Figures 6 and 7 below show the behavior of mutual shadows with varying spacing between modules. It is important to note that in the PVSyst “Orientation” tool, the distance is the measurement between the beginning of one structure and the beginning of another – and not the distance (or corridor) between the rows. We always need to remember this, as this measure can cause some confusion.

Let's interpret the figures above. First look at Figure 6, in which the rows are 5 meters apart. The slope is the same in both cases, but in Figure 6 we observe a large loss, of 6.8%. This loss is shown on the graph, indicated as the distance between the green and black lines.

If we consider the orange line (electrical effect) the loss is even greater. It is definitely not a good choice to keep photovoltaic modules tilted at this angle (30 degrees, in the example) so close together. Now let's look at Figure 7, in which we maintain the 30 degree angle, but with greater spacing.
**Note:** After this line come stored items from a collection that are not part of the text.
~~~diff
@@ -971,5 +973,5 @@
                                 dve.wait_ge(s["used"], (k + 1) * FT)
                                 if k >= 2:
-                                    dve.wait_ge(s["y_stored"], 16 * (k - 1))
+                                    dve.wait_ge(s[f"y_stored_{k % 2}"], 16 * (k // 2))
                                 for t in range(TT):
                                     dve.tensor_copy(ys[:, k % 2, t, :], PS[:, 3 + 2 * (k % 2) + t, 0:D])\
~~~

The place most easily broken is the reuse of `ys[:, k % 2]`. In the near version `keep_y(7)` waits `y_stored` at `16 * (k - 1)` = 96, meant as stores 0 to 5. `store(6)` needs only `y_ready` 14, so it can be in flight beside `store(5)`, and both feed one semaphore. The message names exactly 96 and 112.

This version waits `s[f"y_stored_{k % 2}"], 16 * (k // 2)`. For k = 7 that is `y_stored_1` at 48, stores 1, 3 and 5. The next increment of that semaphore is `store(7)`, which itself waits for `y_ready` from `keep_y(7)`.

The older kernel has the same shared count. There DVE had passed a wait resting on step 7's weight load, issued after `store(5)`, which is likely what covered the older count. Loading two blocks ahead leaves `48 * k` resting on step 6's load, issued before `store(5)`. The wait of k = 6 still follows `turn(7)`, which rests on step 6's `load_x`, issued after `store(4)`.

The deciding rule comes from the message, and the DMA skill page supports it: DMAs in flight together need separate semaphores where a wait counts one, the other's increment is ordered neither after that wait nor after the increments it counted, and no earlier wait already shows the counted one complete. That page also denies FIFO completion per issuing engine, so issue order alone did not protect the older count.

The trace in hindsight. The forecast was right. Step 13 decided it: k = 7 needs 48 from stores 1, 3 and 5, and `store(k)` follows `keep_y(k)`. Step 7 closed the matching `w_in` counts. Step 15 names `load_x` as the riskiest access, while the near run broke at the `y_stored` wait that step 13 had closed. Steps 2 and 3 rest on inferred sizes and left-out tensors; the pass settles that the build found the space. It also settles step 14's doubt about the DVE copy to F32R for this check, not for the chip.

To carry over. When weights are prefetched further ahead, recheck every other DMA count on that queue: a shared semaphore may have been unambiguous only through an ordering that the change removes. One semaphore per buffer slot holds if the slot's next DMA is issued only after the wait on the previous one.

The fact of spacing the modules (at the same angle) reduces the effect of shadows between them. We see that the black and orange lines are almost overlapping and are approaching the green line. And the loss is only 2.2%. In other words, in this chosen geometry, 2.2% of the energy captured is lost compared to a situation in which the modules would all be on the same surface, not organized in rows, with the same inclination of 30 degrees.

General rule for the project

When analyzing a shed-type structure in PVSyst, two approaches must be used:

1. For a given slope, the distance that provides the least loss must be chosen;
2. For a given distance between the sheds, the angle that provides the least loss must be chosen.

In the two cases above, the general rule is to always seek, during graphic analysis, to position the purple ball on top of the black and orange lines. Ideally the black and orange lines are very close or even overlapping.

By positioning the purple ball on top of the black line (or orange, if they are overlapping), the designer can find the best inclination of the modules for that project, already considering the effect of shadows caused between the different rows. Take a closer look at Figure 8 to understand the positioning of the purple ball.

In this example the modules are inclined at 30 degrees and the shading loss is 2.1%. The black line does not appear as it is overlapped with the orange line. This normally happens when the spacing between the rows is large enough that the electrical effect of the shadows is negligible.

By reading the graph in Figure 8, we see that the best installation angle, considering that the distance between the rows remains unchanged, would be approximately 20 degrees. This point corresponds to the top of the black and orange lines.

In the same example, keeping the distance between the sheds unchanged, we opted for a 20-degree slope. The result is shown in Figure 9, where we see the purple ball positioned on top of the orange line. In this case, we have the best possible inclination for this project, considering the distance between the sheds (or rows) that was chosen by the designer.